Todos los días es 2 de enero
- ¿Quiere boñuelito? -decía estirándome la mano que apretaba la bolsa de papel engrasada.
- ¿Está caliente? -preguntaba a la par que sentía la necesidad de corregirlo. “Se dice buñuelo, abuelo”, pensaba en decirle, pero nunca lo hacía. Su pronunciación y su manera de articular las palabras era parte de su identidad. Eso y el diccionario de apodos y dichos que dejó como patrimonio familiar resonando por todas las paredes de la casa.
A veces, los “boñuelos” estaban calientes. Otras veces no. Yo siempre manoseaba su textura rugosa de queso frito antes de decidir si los comería o no. No hubo un desayuno de la eternidad de mi infancia que mi abuelo no me ofreciera buñuelos de la panadería de la esquina.

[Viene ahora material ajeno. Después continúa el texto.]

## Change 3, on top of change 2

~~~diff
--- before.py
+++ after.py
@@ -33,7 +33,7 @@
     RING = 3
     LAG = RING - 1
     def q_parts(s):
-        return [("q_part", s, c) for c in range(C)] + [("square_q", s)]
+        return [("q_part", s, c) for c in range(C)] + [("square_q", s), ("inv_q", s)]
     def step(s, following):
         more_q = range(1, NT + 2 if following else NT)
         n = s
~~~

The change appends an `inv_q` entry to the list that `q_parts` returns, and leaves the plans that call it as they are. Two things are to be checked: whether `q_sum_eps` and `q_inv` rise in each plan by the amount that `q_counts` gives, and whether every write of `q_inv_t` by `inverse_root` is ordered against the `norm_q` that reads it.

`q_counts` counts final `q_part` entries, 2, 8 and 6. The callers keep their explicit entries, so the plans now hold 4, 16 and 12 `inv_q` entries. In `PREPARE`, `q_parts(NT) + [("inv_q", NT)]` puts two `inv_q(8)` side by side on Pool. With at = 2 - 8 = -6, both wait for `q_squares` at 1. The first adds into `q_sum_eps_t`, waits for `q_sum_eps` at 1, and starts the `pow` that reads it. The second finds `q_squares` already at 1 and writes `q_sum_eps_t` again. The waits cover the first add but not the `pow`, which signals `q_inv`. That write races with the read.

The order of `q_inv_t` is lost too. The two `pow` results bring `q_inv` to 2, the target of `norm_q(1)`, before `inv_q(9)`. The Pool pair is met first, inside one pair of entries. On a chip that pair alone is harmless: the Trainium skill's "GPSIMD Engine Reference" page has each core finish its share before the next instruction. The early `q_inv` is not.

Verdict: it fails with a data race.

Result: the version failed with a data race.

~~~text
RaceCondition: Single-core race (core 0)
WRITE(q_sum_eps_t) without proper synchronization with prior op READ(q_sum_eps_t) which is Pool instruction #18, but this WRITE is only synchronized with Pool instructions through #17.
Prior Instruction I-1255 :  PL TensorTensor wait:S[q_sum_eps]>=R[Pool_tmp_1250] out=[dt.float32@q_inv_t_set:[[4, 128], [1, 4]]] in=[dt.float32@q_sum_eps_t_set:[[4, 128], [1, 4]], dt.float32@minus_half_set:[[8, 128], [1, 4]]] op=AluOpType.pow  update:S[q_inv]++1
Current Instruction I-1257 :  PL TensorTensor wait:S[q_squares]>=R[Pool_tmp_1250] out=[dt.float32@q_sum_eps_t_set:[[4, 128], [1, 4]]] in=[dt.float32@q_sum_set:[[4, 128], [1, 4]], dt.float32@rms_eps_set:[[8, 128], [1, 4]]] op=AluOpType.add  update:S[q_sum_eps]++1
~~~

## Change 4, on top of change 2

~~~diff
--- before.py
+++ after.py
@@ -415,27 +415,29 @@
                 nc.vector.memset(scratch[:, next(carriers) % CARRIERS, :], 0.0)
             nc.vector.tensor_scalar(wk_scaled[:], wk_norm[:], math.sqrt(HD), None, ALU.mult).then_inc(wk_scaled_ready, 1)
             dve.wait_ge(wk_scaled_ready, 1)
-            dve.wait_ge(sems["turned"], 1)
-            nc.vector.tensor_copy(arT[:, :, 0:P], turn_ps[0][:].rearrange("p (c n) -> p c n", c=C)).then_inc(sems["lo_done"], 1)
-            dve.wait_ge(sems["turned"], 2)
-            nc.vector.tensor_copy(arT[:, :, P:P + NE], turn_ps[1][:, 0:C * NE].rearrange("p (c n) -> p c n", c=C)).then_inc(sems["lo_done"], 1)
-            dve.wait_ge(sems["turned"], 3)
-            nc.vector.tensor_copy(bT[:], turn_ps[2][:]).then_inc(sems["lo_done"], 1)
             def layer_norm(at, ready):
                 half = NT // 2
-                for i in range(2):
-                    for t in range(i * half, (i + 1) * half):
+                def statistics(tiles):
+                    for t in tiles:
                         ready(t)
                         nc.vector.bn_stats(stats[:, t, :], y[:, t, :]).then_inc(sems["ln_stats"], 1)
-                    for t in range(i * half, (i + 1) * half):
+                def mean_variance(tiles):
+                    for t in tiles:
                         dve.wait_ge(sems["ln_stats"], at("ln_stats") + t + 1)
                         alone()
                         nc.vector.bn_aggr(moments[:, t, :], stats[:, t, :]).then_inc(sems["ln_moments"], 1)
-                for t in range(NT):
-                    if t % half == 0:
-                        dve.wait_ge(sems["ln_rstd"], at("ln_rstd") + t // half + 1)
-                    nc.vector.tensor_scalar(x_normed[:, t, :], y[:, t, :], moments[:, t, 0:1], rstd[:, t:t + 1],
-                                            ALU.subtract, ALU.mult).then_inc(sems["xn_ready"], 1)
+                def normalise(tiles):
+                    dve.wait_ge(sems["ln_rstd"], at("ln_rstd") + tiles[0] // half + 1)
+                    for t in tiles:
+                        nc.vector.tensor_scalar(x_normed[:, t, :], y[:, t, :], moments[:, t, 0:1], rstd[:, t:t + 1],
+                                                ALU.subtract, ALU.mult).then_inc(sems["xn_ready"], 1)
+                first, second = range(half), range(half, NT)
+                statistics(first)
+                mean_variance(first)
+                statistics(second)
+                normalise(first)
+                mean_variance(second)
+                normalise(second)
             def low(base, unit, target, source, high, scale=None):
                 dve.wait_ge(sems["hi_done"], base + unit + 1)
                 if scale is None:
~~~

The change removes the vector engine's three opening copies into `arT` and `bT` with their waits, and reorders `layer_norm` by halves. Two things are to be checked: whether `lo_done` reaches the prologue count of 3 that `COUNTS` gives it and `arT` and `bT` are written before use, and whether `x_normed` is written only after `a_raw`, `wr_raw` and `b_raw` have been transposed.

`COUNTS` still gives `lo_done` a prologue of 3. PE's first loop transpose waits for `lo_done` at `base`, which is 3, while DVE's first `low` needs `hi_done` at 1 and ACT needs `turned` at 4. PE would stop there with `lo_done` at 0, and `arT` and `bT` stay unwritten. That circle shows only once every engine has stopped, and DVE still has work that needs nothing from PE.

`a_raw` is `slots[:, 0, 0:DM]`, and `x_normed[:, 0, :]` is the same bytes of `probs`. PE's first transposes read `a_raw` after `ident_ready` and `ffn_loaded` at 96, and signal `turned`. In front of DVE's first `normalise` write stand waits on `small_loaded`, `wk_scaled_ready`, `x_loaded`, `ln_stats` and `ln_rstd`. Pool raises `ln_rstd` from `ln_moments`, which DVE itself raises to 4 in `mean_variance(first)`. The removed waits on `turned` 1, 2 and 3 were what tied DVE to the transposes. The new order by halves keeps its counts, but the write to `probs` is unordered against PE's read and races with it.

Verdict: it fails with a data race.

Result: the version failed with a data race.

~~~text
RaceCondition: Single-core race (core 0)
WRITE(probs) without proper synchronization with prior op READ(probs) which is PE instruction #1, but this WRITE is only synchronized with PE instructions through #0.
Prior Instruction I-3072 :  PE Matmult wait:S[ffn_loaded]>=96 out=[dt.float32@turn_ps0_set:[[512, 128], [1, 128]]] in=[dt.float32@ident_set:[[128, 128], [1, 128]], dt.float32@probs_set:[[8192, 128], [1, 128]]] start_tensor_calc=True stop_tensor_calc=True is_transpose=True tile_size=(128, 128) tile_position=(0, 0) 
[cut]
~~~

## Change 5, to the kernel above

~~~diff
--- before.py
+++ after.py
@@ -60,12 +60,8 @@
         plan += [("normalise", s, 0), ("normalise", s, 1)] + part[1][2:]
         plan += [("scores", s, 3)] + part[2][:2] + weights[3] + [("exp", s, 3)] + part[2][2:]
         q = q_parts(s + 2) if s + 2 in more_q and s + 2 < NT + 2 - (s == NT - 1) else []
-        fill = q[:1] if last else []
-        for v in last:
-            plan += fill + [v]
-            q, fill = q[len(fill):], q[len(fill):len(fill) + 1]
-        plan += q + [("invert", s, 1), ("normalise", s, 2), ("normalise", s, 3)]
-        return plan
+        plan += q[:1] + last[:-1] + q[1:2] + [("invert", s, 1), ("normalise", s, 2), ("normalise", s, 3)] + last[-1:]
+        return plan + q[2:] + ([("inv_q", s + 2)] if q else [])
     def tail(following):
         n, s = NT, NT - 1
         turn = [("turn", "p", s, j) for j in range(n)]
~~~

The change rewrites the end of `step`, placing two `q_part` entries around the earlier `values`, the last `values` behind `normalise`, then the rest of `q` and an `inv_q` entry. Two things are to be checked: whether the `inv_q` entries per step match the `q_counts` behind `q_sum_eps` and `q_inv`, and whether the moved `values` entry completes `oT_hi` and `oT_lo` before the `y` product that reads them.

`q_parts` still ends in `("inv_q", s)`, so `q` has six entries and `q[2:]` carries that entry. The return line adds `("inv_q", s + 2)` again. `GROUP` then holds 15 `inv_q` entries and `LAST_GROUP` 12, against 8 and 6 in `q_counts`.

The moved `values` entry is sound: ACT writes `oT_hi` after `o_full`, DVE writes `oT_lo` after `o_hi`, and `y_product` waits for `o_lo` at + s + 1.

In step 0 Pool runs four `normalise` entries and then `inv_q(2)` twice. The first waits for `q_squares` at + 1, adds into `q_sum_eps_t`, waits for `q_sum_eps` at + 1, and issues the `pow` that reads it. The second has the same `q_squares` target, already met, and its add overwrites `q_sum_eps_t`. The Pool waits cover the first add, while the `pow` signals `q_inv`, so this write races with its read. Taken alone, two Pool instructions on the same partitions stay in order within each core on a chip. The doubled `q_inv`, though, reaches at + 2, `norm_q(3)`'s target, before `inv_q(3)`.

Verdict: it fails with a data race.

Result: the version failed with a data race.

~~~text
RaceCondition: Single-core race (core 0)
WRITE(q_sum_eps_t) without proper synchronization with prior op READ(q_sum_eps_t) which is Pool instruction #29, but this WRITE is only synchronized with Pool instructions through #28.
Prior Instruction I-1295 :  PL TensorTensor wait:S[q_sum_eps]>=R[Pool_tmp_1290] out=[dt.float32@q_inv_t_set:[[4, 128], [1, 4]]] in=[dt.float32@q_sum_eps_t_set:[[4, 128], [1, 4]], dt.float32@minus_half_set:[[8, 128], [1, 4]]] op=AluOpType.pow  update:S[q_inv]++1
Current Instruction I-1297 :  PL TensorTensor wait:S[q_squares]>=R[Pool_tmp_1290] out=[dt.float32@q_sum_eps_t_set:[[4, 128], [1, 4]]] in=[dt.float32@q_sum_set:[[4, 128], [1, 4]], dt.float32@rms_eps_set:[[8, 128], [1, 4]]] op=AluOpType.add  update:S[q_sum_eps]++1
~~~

Esa superficie color terracota y aceitosa también me recuerda a cuando acaricié su tez grasa, morena y lunareja, para darle un beso y repetirle una vez más que lo amaba.
Ese rostro y el pelo cano suavecito. Su voz diciendo “Tita”, su risa grave pero tan genuina. Sus historias. Siento su palma sobre mi cabeza y del tamaño de mi cabeza, todavía siento esa mano siempre más grande que la mía sosteniéndome cuando siento que me caigo.